Kinoshita T, Medof M E, Nussenzweig V
J Immunol. 1986 May 1;136(9):3390-5.
Decay-accelerating factor (DAF) is a membrane glycoprotein found on various cells that are in contact with complement. It inhibits the formation of the C3 convertases of the complement system, both the classic (C4b2a) and alternative (C3bBb) pathways. In this investigation, we used a homobifunctional cross-linking reagent to search for a DAF ligand on the surface of cells subjected to complement attack. We found that DAF forms complexes with C4b and C3b deposited on the same erythrocytes, but not with the physiologic degradation products of these complement fragments, that is, C4d or C3dg. Taken together with prior observations that DAF action is reversible, and DAF does not affect the structure of C4b or C3b, these findings suggest that DAF functions by competitively inhibiting the uptake of C2 or factor B, and preventing the assembly of the C3 convertases.

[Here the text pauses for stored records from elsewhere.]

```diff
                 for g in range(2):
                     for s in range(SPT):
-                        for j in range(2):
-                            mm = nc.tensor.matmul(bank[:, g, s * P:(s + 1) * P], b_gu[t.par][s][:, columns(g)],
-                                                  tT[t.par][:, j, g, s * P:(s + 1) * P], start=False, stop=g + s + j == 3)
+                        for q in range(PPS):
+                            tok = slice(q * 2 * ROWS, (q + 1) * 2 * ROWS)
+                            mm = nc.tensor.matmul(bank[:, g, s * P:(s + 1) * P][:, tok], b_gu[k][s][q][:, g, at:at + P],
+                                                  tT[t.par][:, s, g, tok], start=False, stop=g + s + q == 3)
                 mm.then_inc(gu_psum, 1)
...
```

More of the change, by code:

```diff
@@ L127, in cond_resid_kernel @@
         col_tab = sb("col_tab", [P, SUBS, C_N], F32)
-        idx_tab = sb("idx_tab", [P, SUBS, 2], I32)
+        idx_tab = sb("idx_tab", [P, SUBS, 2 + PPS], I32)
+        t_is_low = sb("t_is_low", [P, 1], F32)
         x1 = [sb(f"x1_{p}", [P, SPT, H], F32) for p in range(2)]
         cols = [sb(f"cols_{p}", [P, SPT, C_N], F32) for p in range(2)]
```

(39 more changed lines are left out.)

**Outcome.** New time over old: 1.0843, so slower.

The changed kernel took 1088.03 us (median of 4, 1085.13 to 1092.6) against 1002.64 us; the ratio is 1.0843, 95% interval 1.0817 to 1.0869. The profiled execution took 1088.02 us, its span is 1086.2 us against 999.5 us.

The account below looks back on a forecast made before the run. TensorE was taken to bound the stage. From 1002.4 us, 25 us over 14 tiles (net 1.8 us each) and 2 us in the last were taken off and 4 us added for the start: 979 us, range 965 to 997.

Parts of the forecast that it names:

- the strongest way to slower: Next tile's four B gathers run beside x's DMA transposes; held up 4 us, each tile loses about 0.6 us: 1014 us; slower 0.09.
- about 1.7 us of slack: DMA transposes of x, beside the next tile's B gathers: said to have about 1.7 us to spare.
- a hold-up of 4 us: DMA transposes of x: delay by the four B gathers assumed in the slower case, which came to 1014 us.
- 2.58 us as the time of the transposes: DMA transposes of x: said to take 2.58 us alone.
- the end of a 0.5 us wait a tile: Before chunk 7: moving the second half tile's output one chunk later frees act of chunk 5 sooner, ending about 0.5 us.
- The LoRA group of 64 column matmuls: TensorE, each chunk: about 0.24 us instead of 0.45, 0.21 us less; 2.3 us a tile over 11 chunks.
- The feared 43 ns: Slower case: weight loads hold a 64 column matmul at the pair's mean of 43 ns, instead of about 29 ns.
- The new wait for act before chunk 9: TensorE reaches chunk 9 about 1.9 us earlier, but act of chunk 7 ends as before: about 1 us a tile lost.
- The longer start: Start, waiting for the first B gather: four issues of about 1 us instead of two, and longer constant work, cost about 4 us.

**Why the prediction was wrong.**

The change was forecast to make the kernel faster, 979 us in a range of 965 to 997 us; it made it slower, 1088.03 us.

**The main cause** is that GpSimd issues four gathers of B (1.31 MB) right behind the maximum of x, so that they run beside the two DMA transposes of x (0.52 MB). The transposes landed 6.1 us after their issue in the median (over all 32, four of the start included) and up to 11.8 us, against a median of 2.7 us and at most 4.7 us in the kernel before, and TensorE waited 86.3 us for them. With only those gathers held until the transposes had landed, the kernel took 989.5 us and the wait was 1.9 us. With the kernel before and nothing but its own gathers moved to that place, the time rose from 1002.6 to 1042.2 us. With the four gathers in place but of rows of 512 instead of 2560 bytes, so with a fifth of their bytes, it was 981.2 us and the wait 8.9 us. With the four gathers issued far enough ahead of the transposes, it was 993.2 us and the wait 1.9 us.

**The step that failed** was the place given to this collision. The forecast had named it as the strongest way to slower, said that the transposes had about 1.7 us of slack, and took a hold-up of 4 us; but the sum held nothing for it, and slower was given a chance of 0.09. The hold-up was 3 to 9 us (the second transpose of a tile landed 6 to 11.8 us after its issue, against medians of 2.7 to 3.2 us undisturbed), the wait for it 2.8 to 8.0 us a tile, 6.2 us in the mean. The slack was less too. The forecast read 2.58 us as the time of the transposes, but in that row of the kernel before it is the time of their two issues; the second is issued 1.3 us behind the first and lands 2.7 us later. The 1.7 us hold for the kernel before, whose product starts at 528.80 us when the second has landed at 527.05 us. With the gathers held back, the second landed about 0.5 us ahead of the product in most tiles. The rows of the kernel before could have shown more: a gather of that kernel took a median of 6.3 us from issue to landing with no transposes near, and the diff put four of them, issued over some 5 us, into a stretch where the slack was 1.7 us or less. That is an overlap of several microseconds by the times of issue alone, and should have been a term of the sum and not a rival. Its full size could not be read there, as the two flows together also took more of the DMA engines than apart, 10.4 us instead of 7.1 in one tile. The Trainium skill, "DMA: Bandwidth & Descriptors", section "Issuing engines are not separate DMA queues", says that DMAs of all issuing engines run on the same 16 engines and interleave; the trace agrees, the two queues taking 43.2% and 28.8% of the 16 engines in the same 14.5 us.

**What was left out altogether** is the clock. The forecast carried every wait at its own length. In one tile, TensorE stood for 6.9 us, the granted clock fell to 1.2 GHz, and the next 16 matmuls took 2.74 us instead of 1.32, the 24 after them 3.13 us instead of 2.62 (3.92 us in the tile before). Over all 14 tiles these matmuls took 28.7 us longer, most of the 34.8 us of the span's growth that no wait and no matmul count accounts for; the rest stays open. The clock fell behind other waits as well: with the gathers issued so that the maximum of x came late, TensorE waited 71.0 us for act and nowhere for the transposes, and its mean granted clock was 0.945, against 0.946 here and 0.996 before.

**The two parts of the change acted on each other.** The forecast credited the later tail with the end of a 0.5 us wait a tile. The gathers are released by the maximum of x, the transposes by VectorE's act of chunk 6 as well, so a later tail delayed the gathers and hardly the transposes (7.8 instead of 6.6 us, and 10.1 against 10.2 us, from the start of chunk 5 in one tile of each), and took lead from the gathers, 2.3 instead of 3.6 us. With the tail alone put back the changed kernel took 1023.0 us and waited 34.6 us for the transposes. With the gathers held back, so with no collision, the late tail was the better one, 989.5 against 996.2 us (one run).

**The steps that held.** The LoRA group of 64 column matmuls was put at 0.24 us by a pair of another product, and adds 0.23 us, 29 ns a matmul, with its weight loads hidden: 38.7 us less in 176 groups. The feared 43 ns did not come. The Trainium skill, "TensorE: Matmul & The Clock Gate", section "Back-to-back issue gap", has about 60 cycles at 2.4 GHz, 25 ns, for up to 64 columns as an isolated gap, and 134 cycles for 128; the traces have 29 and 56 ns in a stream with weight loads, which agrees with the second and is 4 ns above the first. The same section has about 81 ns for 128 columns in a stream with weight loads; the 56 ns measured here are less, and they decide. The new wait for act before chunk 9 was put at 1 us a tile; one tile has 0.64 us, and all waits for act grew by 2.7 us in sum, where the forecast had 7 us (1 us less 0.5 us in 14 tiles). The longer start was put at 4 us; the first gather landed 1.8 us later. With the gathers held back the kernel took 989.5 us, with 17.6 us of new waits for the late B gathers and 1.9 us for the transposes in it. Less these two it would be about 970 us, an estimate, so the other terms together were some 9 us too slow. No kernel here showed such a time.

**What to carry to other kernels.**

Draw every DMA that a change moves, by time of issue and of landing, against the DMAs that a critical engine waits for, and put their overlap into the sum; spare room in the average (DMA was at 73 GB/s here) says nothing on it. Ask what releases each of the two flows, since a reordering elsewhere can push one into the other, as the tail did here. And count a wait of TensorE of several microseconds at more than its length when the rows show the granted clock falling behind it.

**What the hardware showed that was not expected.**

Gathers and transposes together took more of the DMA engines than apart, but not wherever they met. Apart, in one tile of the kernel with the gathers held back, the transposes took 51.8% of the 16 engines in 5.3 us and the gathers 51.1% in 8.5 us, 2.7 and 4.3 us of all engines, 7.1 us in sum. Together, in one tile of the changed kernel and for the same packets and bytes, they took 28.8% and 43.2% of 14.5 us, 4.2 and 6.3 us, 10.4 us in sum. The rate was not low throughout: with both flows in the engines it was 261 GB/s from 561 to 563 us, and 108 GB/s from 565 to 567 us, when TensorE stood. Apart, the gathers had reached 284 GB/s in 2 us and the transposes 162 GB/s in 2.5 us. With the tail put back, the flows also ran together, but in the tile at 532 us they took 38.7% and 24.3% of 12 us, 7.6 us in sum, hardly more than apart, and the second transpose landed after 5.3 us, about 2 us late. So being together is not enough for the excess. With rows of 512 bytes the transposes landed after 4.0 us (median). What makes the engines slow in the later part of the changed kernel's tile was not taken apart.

衰变加速因子(DAF)是一种在与补体接触的各种细胞上发现的膜糖蛋白。它抑制补体系统经典途径(C4b2a)和替代途径(C3bBb)中C3转化酶的形成。在本研究中,我们使用同双功能交联剂在遭受补体攻击的细胞表面寻找DAF配体。我们发现DAF与沉积在同一红细胞上的C4b和C3b形成复合物,但不与这些补体片段的生理性降解产物即C4d或C3dg形成复合物。结合先前关于DAF作用是可逆的且DAF不影响C4b或C3b结构的观察结果,这些发现表明DAF通过竞争性抑制C2或B因子的摄取以及阻止C3转化酶的组装来发挥作用。